Work instructions
Copy out again, unchanged, the listing below from the line that has "## The kernel before" through the line that has "This version passed the check below.".

Extracted data
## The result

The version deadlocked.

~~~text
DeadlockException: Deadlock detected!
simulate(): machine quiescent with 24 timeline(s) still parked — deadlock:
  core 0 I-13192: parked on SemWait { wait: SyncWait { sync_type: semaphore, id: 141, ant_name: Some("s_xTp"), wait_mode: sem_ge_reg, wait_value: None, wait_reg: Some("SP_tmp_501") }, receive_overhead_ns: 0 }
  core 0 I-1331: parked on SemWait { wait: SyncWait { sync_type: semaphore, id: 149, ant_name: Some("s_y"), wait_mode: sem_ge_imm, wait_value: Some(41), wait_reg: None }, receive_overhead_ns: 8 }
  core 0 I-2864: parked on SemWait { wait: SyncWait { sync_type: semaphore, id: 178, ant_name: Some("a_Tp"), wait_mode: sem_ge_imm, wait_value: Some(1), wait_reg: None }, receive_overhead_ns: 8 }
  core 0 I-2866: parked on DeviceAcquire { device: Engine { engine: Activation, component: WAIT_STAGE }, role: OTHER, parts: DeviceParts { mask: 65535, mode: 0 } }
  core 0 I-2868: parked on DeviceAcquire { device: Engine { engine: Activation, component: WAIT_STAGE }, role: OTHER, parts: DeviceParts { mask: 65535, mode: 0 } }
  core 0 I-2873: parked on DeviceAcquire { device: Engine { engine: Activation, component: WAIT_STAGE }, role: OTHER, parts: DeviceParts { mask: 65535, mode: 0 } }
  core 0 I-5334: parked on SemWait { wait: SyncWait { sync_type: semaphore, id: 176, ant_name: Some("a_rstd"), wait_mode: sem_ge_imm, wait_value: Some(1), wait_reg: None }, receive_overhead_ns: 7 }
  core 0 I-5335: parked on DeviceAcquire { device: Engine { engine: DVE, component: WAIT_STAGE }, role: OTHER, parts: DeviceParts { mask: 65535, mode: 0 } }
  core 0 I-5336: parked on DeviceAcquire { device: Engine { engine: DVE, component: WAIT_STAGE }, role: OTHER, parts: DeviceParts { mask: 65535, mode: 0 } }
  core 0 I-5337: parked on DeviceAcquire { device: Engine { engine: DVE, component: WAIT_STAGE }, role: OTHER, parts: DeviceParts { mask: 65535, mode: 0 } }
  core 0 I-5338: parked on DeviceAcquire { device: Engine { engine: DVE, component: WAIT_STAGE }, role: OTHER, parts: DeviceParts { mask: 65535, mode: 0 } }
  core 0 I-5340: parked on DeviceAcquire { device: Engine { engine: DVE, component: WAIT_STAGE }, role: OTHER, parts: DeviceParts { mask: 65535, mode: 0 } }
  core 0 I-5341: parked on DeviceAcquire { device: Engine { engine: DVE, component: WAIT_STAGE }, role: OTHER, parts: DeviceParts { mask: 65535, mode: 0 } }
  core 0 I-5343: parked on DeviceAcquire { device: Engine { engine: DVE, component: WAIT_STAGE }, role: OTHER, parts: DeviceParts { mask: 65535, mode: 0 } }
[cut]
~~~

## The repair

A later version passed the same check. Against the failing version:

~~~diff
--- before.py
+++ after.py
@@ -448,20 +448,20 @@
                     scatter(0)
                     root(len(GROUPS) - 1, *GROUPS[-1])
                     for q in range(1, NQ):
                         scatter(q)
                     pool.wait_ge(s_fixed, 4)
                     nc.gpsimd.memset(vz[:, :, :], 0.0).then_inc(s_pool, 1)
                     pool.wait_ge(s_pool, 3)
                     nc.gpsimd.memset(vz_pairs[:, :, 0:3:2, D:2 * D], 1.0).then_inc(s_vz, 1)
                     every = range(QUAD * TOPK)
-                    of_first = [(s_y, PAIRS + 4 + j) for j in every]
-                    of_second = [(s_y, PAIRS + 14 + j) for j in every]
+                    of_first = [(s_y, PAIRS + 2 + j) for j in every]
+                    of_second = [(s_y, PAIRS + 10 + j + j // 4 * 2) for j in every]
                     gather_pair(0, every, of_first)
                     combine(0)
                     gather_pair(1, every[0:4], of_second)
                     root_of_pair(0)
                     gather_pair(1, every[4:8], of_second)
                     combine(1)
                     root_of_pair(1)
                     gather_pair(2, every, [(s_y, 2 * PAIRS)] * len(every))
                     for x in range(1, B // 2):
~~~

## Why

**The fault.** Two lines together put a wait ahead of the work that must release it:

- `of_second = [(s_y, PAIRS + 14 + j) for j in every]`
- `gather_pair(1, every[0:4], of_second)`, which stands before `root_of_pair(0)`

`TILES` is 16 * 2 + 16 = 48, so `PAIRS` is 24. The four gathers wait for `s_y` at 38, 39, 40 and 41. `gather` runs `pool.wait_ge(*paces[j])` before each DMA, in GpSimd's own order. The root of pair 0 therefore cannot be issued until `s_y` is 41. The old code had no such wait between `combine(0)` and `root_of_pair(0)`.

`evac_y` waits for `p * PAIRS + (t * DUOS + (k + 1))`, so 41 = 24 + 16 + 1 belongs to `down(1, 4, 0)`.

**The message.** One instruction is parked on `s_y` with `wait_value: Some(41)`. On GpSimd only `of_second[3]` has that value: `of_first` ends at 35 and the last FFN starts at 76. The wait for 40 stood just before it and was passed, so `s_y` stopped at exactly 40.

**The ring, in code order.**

* * *

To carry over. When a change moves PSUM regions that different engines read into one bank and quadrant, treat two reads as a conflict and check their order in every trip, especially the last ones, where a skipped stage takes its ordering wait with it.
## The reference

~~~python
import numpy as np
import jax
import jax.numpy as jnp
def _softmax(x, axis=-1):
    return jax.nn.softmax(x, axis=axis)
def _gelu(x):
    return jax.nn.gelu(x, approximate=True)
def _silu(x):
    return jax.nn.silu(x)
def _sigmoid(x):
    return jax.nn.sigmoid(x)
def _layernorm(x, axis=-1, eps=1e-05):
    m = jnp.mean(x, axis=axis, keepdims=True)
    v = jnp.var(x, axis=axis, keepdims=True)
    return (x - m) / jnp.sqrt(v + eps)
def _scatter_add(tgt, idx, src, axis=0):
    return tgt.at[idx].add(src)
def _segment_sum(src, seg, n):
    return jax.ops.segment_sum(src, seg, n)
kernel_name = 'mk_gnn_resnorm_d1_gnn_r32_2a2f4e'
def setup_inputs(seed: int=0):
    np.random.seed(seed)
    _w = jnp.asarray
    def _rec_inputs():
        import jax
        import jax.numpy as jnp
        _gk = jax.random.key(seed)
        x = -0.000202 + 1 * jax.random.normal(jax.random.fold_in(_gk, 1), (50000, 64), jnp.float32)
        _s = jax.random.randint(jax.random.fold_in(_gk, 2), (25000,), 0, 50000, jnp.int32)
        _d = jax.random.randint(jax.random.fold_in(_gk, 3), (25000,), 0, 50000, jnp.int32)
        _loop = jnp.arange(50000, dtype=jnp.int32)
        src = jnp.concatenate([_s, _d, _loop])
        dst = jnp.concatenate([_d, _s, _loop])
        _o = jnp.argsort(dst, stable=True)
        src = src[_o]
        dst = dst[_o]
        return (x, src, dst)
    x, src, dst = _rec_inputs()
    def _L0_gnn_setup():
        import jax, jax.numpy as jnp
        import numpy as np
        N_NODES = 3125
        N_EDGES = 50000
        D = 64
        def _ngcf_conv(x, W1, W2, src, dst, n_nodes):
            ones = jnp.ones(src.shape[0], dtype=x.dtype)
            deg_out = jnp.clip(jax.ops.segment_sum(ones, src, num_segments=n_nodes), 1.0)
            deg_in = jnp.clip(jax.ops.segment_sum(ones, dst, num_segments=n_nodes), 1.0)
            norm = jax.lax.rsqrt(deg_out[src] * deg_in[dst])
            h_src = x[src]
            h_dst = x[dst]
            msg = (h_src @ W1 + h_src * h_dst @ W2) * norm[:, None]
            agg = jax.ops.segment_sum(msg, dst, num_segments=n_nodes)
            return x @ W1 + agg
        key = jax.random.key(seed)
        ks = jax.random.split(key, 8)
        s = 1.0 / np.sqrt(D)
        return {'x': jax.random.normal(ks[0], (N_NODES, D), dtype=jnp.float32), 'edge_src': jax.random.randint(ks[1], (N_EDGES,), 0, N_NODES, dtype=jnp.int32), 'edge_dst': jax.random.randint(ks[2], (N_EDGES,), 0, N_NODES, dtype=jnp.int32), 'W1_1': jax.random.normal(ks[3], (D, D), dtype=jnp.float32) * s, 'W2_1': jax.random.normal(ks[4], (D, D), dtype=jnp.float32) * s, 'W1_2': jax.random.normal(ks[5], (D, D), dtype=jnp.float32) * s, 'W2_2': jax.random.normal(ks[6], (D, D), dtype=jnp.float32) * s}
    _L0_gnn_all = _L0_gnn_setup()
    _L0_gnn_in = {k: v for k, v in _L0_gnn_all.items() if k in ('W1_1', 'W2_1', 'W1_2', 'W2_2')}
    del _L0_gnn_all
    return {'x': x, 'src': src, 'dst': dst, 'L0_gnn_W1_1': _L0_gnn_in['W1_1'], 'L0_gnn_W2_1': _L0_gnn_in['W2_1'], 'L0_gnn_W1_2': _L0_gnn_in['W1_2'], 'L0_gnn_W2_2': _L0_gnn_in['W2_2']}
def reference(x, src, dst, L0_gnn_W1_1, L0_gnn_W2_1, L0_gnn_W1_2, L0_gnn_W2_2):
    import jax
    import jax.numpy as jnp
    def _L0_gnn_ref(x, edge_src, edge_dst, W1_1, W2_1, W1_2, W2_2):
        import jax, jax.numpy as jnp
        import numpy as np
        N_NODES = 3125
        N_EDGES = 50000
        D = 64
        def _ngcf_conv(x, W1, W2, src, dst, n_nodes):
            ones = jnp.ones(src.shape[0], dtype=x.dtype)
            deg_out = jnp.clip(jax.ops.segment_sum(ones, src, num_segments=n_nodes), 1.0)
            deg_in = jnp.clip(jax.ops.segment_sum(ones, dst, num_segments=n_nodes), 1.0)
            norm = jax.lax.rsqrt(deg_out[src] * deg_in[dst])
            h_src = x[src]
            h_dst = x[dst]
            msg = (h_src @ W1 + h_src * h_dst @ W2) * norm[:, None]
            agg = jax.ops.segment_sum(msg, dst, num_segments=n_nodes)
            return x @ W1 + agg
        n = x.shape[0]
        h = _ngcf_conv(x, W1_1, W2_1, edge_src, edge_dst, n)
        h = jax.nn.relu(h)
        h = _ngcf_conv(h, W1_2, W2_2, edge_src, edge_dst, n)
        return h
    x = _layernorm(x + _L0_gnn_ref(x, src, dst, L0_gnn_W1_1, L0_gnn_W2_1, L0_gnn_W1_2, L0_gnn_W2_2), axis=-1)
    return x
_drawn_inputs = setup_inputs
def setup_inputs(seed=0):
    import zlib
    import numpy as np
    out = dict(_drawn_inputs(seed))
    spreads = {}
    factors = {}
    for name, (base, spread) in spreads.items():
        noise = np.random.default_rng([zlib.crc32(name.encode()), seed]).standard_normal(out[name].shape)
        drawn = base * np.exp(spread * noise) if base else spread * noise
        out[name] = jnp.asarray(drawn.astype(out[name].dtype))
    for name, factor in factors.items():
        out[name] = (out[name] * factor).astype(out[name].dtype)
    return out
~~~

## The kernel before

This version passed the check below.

Finished task
## The kernel before

This version passed the check below.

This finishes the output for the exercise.